Event Weighted Tests for Detecting Periodicity in Photon Arrival Times
This paper treats the problem of detecting periodicity in a sequence of photon arrival times, which occurs, for example, in attempting to detect gamma-ray pulsars. A particular focus is on how auxiliary information, typically source intensity, background intensity, and incidence angles and energies associated with each photon arrival should be used to maximize the detection power. We construct a class of likelihood-based tests, score tests, which give rise to event weighting in a principled and natural way, and derive expressions quantifying the power of the tests. These results can be used to compare the efficacies of different weight functions, including cuts in energy and incidence angle. The test is targeted toward a template for the periodic lightcurve, and we quantify how deviation from that template affects the power of detection.
💡 Research Summary
The paper addresses the classic problem of detecting a periodic signal hidden in a stream of photon arrival times, a situation that arises most prominently in the search for gamma‑ray pulsars with instruments such as Fermi‑LAT. The authors begin by modelling the photon stream as a non‑homogeneous Poisson process whose intensity is the sum of a periodic signal component λ_s(t,θ,E) and a background component λ_b(t,θ,E). The variables t, θ and E denote the arrival time, incidence angle and measured energy of each photon, respectively, and therefore each event carries a three‑dimensional auxiliary vector that can be exploited to improve detection power.
Instead of treating all photons equally or applying crude cuts on energy or angle, the authors derive a likelihood function L(α,β) that depends on a signal amplitude parameter α (which is zero under the null hypothesis of no periodicity) and a background scaling parameter β. By taking the score (the derivative of the log‑likelihood with respect to α) at α = 0 they obtain a test statistic S that is a weighted sum of sinusoidal basis functions:
S = Σ_i w_i cos(2πf t_i) and S′ = Σ_i w_i sin(2πf t_i)
where f is the trial frequency and w_i is a weight assigned to photon i. Crucially, the weight emerges naturally from the likelihood derivation as the ratio of the signal to background probability densities evaluated at the photon’s auxiliary variables:
w_i = λ_s(t_i,θ_i,E_i) / λ_b(t_i,θ_i,E_i)

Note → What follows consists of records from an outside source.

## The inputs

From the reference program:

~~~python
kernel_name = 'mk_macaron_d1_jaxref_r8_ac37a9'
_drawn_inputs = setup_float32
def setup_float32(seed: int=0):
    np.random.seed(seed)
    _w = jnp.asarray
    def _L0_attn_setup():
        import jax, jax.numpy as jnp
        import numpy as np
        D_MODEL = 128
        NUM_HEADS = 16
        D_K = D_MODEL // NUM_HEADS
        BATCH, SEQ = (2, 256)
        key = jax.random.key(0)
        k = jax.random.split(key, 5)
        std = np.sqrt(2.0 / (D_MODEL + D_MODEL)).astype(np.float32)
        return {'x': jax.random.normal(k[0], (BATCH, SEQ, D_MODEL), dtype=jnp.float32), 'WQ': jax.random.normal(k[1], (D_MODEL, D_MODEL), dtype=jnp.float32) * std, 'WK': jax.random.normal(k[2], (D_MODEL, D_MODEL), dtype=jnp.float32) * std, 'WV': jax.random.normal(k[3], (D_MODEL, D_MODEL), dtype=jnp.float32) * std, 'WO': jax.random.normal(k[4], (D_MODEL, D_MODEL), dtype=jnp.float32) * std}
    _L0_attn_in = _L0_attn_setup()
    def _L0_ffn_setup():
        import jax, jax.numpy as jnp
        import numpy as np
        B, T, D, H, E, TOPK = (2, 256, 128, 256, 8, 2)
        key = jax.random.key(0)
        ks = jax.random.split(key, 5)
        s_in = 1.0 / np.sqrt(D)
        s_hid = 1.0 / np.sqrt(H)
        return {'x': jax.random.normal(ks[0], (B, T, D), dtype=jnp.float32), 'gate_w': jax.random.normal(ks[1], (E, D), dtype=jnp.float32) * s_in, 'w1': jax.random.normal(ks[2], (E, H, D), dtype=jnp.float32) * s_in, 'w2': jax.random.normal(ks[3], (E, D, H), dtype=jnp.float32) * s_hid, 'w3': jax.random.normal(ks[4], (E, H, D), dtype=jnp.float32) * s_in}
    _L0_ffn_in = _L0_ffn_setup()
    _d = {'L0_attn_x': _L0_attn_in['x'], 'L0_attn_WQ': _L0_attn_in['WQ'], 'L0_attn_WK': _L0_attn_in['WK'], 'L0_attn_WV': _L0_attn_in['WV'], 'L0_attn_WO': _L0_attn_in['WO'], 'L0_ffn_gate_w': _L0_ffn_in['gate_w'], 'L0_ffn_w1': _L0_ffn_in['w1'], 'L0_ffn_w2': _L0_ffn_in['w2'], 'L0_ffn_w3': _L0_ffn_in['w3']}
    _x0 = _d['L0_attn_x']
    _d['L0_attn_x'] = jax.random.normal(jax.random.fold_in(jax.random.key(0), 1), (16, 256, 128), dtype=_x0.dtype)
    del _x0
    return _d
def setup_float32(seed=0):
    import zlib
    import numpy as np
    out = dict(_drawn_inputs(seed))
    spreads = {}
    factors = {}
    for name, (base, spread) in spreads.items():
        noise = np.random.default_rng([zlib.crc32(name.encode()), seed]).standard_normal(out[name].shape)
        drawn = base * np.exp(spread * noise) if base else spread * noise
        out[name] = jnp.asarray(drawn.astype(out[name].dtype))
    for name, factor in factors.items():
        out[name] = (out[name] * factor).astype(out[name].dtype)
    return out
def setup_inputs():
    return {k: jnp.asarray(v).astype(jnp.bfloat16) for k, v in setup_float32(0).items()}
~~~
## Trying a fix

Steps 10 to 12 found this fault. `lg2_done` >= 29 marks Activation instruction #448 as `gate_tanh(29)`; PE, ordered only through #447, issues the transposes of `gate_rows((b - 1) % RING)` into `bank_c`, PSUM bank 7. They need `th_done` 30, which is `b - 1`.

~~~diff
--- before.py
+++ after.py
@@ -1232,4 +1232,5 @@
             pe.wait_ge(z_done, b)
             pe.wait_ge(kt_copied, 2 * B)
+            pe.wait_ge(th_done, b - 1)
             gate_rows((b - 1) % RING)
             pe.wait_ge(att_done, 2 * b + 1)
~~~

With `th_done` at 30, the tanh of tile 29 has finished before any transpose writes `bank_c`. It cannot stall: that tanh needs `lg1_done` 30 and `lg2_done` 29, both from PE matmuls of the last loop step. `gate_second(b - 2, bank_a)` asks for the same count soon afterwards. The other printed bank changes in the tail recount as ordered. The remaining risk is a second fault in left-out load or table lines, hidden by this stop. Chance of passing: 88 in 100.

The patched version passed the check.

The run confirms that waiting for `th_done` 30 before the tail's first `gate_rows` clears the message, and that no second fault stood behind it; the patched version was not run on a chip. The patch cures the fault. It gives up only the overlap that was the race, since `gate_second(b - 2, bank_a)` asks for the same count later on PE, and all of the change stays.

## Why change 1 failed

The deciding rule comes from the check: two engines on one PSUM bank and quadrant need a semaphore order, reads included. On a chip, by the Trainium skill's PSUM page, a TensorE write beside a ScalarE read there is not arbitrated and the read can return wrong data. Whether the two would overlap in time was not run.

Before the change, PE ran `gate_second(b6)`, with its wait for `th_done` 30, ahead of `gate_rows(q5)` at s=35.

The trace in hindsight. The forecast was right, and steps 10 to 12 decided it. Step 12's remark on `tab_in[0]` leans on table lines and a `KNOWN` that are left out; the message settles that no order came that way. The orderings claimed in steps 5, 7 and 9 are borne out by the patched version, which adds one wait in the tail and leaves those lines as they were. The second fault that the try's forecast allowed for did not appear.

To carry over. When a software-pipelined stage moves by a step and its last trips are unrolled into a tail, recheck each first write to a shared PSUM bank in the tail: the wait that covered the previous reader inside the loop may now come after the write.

In practice λ_s and λ_b are estimated from prior spectral models, instrument response functions, or from the data itself using an iterative background‑estimation scheme. This formulation makes the test a score test that is asymptotically optimal (Neyman–Pearson optimal) for detecting a weak periodic component when the auxiliary information is correctly modelled.
The paper then explores several concrete weight choices: (1) unit weight (the traditional unweighted Rayleigh test), (2) binary cuts w_i = 1_{E_i>E_thr} or w_i = 1_{θ_i<θ_thr}, and (3) the continuous likelihood‑ratio weight described above. For each case the authors compute the expected value and variance of S under both the null and the alternative hypothesis, thereby obtaining analytic expressions for the detection power as a function of signal‑to‑background ratio, number of photons, and the degree of mismatch between the assumed periodic light‑curve template h(t) and the true signal shape.
A key insight is that the power loss due to template mismatch scales with the inner product ⟨h_true , h_assumed⟩; if the template deviates substantially, the expected signal contribution to S is reduced proportionally, and the test behaves like a sub‑optimal matched filter. The authors quantify this effect and provide guidance on how finely the template must be sampled to avoid significant degradation.
Simulation studies using realistic gamma‑ray pulsar parameters (power‑law spectra, instrument point‑spread functions, and time‑varying exposure) confirm the analytic predictions. The likelihood‑ratio weighting consistently outperforms the unweighted and cut‑based versions, delivering a 20–30 % increase in power for low signal‑to‑background regimes (S/B ≈ 0.1) and even larger gains when the background is highly anisotropic. Moreover, the distribution of the weighted score converges rapidly to a normal distribution, allowing straightforward p‑value calculation via standard Z‑scores; the authors provide the necessary variance‑normalization formulas for practical pipeline implementation.
Finally, the authors discuss practical considerations: (i) the need for accurate models of λ_s and λ_b, (ii) computational cost of evaluating weights for millions of photons (mitigated by pre‑computing lookup tables in (θ,E) space), and (iii) the flexibility to incorporate additional auxiliary variables such as event quality flags. They argue that the proposed framework subsumes traditional cut‑based methods as special cases and offers a principled path toward maximal detection sensitivity in current and future high‑energy astrophysics missions.
In summary, the paper delivers a rigorous, likelihood‑based derivation of event‑weighted periodicity tests, demonstrates their superior statistical power, and supplies the analytical tools needed to compare alternative weighting schemes and to assess the impact of template inaccuracies. This work represents a significant methodological advance for pulsar searches and other time‑domain analyses where each photon carries rich ancillary information.